Experiencing Daniel New York

The food in Daniel can only be described as exact in precision but glorious in its wantonness.  The food is served by a charming and courteous staff which – thankfully – does not hover.  They work in an almost imperceptible manner, swirling in and out, stealing away cutleries without you noticing them.  The restaurant’s ambiance is classic which is trite to some, but works for a lot of people.  The feminine décor has been replaced with metallic designs and furniture.  What was once pink is now replaced by neutral colors.  The atmosphere is sharper but neoclassical.  Daniel has always been classy; but now, it is quite gorgeous.  It deserves every one of its four stars.  Everything in it contributes to the high standards that the restaurant is known for.  Daniel remains to be one of the best restaurants in New York.  Of course, it is now undeniably the 41st best restaurant in the world!  The restaurant’s chef and owner deserves the credit.

Let’s Get to Know Chef Daniel Boulud

Chef Daniel Boulud is a native of Saint Pierre de Chandieu, a small town in France.  He is one of the most famous chefs and restaurateurs in the world; and with his restaurants constantly landing a spot on the World’s Best Restaurants list, this chef is also considered one of the best chefs in the world.

Although he was raised in France and he studied culinary arts with some of the best French chefs, he basically created a reputation for himself while working in the United States.  Actually, he is largely known for his restaurant, Daniel.  This restaurant, however, is not his sole endeavor.  He manages a company, The Dinex Group, which in turn manages six restaurants and a catering company, Feast & Fetes Catering.

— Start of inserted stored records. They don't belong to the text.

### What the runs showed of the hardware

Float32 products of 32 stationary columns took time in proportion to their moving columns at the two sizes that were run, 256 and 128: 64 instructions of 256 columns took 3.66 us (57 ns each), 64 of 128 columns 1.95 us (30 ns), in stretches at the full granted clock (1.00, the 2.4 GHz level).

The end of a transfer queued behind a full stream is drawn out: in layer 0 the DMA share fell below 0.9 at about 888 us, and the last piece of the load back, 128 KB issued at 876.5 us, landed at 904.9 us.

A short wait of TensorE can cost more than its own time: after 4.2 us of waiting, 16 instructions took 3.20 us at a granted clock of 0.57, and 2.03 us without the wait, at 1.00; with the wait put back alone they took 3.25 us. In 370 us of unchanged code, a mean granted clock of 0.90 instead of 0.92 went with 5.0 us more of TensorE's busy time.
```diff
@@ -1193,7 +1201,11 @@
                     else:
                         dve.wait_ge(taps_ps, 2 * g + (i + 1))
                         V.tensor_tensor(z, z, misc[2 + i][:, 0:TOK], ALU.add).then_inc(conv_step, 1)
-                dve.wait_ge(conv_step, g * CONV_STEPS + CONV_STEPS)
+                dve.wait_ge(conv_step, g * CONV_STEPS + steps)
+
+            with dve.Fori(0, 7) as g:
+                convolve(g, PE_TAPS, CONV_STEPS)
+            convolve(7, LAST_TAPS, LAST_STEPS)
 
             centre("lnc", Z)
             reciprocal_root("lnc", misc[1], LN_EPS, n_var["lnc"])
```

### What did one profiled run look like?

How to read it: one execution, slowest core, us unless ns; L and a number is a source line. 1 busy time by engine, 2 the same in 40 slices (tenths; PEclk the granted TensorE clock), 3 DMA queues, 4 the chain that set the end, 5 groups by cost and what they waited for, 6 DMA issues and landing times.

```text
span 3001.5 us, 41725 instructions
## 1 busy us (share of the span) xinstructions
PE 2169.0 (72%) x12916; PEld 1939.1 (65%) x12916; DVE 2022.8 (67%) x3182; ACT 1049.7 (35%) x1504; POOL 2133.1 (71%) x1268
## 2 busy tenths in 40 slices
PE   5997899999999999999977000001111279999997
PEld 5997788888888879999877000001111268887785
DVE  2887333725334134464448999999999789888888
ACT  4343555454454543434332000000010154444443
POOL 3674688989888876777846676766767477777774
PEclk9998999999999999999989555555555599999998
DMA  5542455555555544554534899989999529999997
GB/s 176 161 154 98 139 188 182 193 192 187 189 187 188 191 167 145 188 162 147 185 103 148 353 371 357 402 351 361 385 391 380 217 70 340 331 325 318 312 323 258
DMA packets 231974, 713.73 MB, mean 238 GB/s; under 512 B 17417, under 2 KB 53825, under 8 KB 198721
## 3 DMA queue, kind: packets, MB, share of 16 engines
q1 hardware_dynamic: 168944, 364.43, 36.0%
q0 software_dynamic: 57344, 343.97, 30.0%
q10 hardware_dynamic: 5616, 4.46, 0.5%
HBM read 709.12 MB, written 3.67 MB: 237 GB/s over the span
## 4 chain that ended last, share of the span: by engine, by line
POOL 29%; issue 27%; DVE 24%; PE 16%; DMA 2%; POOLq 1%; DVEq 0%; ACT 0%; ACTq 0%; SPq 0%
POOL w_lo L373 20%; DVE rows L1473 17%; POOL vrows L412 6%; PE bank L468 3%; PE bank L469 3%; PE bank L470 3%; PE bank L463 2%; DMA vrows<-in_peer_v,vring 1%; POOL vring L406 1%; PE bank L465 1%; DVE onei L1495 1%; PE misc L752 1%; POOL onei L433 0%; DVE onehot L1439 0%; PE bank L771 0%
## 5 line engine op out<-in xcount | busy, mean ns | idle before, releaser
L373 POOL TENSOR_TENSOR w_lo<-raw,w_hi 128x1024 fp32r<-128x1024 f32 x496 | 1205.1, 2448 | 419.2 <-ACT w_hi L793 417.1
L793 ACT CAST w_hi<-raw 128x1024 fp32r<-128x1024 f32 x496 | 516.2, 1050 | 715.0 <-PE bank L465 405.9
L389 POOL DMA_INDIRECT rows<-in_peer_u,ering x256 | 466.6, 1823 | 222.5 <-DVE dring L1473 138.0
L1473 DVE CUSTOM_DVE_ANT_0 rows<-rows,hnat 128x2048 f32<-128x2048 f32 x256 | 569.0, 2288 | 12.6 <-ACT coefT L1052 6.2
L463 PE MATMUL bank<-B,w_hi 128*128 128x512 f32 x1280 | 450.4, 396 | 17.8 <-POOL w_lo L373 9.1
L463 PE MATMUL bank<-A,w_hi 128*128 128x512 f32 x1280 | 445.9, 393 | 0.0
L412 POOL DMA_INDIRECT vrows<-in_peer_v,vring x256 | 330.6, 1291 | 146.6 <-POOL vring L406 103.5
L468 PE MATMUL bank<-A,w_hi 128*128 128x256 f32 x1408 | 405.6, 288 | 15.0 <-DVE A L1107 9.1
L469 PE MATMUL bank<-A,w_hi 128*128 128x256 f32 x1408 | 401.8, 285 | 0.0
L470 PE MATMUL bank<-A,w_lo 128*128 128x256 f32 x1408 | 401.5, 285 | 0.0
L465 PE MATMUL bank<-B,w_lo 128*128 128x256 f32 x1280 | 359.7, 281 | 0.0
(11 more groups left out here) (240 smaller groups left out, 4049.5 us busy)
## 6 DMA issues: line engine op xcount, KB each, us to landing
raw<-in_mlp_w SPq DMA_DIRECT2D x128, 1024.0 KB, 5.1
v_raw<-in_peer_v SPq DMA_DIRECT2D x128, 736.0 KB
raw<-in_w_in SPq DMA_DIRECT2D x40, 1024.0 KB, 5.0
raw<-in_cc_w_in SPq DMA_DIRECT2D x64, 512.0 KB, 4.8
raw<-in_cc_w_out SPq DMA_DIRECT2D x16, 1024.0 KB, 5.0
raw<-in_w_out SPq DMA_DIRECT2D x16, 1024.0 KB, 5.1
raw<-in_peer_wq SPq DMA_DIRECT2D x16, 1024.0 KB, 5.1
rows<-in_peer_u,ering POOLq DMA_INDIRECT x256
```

This top chef’s culinary journey started early.  In fact, he already earned professional recognition at the age of 15.  He worked chef jobs in various kitchens and under several renowned French chefs like Georges Blanc and Roger Verge before he finally moved to the United States where he first worked as a private chef.  He later on moved from Washington D.C. to New York City where he started carving a name for himself as a chef and a restaurateur.  And the rest is history.

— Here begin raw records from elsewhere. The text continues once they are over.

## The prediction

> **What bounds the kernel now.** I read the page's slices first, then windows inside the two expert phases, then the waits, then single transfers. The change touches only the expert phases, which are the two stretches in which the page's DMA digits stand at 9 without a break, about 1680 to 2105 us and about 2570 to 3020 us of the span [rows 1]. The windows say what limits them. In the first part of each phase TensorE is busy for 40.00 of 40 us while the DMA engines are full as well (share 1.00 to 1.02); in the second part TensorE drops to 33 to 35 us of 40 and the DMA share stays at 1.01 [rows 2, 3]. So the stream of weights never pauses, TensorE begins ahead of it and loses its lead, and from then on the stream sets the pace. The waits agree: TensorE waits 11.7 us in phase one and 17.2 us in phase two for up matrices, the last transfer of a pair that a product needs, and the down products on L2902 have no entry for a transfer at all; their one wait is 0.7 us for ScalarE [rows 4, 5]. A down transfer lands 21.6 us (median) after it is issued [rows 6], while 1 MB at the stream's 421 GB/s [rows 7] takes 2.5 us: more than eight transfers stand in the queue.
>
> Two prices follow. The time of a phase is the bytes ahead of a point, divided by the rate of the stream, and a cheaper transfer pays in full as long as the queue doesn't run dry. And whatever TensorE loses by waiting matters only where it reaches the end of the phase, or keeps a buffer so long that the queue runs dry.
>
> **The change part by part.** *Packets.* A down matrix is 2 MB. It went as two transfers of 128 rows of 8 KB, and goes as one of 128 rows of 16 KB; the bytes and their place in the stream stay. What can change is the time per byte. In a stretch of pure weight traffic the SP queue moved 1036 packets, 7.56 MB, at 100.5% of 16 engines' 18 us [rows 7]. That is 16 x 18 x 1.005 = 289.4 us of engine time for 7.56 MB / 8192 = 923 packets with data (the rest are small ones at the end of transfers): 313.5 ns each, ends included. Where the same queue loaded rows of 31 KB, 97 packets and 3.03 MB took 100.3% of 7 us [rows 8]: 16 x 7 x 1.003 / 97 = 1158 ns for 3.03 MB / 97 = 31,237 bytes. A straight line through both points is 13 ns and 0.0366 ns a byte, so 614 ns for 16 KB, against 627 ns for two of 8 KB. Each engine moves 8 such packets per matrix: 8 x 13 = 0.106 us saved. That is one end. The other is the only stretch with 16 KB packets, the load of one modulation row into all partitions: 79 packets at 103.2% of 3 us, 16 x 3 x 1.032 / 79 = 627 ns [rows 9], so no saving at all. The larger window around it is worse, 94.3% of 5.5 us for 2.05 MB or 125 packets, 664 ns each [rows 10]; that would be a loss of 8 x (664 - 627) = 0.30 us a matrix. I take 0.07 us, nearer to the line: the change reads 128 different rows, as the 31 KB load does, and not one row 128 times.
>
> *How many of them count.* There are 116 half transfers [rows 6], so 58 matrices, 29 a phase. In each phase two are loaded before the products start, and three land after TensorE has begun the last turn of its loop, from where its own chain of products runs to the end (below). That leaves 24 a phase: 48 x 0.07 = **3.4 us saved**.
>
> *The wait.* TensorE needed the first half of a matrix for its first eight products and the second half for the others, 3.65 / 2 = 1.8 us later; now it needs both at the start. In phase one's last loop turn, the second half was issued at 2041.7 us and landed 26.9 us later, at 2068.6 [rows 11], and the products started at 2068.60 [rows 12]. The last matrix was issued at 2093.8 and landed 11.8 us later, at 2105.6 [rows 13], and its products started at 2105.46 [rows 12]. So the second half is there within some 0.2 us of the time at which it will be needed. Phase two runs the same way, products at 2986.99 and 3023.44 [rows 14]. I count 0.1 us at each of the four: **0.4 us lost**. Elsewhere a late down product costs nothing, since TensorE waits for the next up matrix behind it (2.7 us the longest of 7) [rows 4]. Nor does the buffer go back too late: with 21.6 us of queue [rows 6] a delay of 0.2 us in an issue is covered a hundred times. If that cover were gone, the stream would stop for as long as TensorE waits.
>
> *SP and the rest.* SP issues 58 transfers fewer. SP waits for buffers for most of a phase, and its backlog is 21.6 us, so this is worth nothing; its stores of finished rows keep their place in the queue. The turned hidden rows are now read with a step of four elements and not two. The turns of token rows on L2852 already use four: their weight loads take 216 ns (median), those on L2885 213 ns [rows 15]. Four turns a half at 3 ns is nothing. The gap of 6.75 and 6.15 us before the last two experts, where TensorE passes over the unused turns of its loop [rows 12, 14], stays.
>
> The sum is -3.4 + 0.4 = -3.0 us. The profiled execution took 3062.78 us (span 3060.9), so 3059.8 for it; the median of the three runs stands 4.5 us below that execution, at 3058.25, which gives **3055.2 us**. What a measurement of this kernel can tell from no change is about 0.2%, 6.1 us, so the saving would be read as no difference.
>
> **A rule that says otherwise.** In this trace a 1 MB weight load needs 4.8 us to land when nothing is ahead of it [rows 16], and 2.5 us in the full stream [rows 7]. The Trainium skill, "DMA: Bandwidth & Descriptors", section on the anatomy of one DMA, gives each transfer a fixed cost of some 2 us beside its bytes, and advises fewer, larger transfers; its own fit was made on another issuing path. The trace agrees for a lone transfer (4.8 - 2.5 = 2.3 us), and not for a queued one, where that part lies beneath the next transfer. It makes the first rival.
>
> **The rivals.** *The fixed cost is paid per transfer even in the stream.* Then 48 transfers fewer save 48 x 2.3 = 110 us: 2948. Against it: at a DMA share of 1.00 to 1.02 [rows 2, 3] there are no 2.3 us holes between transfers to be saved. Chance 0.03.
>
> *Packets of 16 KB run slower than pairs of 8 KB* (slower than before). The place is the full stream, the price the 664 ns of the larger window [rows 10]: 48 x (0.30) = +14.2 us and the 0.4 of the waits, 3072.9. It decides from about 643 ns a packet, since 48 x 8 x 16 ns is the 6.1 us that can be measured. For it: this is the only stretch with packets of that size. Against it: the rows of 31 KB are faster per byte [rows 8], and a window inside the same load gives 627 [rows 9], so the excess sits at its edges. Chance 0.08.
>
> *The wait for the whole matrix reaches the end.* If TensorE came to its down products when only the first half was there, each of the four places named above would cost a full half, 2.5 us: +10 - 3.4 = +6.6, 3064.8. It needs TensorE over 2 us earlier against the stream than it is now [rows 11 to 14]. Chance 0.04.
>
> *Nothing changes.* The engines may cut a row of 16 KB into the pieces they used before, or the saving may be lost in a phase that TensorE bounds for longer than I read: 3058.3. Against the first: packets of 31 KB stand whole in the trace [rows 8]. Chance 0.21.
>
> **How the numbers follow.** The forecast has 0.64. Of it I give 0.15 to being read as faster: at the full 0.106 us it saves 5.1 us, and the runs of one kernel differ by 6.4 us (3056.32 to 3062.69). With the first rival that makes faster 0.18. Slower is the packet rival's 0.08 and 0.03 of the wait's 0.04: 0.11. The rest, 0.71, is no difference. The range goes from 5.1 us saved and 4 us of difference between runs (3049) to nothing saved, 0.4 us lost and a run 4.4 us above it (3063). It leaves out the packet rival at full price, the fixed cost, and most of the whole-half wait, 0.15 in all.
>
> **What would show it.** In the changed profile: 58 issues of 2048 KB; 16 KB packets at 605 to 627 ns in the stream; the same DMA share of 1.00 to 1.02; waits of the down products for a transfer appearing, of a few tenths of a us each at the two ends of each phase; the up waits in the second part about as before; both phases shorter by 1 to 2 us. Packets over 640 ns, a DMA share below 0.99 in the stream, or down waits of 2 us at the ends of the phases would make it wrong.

Daniel Boulud’s Frozen Strawberry Suffle

Yield: 6 Servings

Ingredients:

4 1/2 pints ripe strawberries, hulled

1 cup sugar

5 large egg whites

1/2 teaspoon freshly squeezed lemon juice

2 cups heavy cream

Method:

Cut 1/2 pint of strawberries into thin slices. Cut each slice in half.

Place six 6-ounce soufflé dishes (3 1/2- by 2-inches) on a baking sheet. Cut twelve 22- by 4-inch parchment paper or wax paper strips. Wrap a strip tightly around the outside of each ramekin (it should reach around twice) to form a paper collar and secure with a paper clip. Line the strawberry slices, upright, along the rim of each dish, making sure the slices are pressed firmly into the paper collar.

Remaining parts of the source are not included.